▸ ASSIGNMENT:
Each line of the data that includes the string "base" is to be copied out.

▸ INPUT DATA:
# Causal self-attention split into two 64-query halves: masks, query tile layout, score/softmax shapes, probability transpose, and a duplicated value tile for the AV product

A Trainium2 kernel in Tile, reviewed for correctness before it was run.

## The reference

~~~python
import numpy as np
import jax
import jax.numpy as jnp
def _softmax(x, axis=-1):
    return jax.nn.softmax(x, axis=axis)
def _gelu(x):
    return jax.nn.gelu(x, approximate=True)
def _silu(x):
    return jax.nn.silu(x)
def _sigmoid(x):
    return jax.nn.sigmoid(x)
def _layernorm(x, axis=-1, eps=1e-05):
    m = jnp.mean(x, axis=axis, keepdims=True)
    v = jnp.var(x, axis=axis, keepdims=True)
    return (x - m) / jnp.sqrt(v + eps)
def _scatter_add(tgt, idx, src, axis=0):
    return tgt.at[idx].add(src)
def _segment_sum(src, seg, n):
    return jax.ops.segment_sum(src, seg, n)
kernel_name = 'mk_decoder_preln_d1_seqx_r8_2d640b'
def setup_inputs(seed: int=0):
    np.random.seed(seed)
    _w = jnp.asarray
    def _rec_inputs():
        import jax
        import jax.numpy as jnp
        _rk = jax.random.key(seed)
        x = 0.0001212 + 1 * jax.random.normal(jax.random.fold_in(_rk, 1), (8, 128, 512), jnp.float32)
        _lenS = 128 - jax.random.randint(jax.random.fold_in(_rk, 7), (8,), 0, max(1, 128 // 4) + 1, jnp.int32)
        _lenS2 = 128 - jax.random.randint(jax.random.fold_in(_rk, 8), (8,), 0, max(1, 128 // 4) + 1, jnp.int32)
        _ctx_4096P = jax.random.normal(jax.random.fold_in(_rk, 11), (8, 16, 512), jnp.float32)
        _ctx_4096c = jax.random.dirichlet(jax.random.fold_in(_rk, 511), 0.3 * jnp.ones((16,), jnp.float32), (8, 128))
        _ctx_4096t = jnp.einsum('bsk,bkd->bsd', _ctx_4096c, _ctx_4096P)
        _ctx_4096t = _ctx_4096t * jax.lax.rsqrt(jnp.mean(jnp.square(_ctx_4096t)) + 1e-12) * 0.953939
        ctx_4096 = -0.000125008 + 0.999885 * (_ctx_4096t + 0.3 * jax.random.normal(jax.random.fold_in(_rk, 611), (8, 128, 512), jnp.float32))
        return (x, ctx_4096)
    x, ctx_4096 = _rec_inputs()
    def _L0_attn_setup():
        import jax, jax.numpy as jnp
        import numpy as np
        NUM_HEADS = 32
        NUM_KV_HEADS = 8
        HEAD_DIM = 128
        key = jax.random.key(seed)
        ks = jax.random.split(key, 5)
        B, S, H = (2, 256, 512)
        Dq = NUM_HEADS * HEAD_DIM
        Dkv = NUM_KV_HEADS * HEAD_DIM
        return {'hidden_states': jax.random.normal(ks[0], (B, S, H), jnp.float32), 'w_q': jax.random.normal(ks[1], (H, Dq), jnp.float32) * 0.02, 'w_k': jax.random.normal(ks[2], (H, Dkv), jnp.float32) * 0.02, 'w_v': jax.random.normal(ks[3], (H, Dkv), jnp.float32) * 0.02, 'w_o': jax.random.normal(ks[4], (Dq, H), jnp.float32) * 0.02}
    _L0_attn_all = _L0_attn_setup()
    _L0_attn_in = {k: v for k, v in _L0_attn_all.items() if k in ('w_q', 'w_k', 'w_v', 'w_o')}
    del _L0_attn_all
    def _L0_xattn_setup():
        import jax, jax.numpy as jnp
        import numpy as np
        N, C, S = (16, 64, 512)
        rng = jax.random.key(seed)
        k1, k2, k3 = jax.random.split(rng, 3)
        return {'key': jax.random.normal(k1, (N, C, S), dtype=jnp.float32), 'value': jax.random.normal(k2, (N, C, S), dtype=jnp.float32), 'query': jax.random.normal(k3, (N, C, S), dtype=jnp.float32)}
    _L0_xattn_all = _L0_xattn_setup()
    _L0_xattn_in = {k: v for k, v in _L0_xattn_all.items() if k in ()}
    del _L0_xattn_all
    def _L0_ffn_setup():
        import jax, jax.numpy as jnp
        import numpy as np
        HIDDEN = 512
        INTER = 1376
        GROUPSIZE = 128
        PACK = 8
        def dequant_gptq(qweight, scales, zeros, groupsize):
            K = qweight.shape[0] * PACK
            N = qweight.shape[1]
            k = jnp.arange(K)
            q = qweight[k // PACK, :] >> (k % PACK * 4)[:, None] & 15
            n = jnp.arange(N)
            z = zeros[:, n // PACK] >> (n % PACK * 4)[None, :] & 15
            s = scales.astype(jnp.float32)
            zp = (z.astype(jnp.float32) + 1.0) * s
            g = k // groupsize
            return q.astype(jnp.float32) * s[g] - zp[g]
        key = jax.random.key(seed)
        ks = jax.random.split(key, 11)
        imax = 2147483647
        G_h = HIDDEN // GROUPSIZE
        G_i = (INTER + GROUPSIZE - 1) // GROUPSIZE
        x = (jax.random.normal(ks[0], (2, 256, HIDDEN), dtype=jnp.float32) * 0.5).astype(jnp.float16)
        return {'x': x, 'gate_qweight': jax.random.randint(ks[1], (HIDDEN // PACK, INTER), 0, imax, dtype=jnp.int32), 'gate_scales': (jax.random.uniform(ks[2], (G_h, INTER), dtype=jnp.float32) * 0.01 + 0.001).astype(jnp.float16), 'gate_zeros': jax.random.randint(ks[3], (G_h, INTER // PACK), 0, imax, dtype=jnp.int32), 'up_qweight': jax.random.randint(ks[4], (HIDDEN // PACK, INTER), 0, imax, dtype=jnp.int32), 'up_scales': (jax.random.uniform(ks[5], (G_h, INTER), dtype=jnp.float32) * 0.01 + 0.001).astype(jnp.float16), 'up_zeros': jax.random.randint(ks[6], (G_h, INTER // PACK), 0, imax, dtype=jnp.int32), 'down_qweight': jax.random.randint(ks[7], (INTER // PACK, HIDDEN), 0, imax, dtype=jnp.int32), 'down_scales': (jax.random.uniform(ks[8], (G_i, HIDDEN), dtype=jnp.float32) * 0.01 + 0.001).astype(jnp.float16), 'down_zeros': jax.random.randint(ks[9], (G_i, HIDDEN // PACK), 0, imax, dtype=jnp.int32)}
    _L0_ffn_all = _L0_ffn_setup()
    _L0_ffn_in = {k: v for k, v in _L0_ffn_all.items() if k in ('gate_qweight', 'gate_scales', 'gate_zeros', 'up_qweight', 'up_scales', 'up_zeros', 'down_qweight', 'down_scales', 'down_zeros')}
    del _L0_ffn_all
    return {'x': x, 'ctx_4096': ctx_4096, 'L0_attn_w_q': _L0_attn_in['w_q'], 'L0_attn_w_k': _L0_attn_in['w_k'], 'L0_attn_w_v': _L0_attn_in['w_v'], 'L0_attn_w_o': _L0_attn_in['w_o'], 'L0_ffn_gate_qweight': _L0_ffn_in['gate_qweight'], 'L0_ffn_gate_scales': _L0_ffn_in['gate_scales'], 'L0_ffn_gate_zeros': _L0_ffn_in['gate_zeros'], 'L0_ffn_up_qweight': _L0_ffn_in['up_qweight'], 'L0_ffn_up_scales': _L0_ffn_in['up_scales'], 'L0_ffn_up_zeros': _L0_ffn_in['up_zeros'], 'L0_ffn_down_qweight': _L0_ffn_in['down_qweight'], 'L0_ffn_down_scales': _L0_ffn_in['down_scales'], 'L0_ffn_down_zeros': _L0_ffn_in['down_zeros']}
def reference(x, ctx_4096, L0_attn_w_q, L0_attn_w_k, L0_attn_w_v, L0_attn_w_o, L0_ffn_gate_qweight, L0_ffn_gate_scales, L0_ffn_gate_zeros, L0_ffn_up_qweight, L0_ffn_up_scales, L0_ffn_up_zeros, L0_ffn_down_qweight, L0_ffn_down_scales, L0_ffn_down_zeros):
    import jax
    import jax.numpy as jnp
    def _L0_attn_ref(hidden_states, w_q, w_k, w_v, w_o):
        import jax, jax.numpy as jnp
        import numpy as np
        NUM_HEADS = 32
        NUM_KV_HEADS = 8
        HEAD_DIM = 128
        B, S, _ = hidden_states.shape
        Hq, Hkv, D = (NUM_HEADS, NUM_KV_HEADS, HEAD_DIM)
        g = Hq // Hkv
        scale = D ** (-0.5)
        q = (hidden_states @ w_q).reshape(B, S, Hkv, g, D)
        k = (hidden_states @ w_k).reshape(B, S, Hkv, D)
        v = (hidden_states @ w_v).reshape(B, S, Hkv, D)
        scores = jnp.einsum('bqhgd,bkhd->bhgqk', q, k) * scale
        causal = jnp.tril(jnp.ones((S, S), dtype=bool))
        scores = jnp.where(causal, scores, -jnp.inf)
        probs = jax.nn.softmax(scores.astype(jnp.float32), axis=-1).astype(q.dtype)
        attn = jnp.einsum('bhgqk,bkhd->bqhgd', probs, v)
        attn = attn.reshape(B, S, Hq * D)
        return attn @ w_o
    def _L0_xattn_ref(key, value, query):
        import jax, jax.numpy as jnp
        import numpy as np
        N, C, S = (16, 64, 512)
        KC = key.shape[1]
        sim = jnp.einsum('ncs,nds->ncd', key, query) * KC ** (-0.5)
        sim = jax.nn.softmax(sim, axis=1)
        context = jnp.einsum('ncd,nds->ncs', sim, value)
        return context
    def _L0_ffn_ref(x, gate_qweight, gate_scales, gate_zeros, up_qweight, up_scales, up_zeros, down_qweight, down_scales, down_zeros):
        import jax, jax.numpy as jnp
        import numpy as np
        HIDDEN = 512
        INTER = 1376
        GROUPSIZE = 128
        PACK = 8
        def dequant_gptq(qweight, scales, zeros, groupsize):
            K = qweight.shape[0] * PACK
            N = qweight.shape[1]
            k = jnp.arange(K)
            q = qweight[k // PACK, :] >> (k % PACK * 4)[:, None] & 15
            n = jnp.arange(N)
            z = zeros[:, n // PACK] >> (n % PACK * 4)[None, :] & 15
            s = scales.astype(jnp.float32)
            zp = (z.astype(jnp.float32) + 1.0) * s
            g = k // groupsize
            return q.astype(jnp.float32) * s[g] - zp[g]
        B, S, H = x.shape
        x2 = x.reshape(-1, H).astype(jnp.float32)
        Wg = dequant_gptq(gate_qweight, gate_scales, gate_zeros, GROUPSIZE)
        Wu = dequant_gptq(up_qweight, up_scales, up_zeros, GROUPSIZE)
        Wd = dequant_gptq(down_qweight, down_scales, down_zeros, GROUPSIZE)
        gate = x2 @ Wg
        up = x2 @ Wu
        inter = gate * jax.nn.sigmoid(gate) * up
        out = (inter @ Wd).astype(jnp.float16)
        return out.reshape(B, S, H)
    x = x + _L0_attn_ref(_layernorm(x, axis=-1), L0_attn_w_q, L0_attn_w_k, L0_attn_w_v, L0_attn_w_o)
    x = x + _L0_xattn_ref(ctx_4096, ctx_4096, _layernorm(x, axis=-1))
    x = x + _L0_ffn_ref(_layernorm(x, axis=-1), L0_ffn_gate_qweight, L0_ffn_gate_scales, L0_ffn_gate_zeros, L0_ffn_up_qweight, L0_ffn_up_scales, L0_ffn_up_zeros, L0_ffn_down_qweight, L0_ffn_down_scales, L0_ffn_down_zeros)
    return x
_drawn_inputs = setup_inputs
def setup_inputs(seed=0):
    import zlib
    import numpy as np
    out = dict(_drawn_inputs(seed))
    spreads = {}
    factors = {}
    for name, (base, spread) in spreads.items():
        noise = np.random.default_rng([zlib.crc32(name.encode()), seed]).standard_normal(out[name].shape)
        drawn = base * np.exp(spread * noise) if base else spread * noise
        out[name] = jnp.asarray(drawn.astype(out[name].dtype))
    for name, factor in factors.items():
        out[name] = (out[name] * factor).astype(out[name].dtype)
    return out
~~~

▸ RESULT FOR THIS EXERCISE:
    for name, (base, spread) in spreads.items():
        drawn = base * np.exp(spread * noise) if base else spread * noise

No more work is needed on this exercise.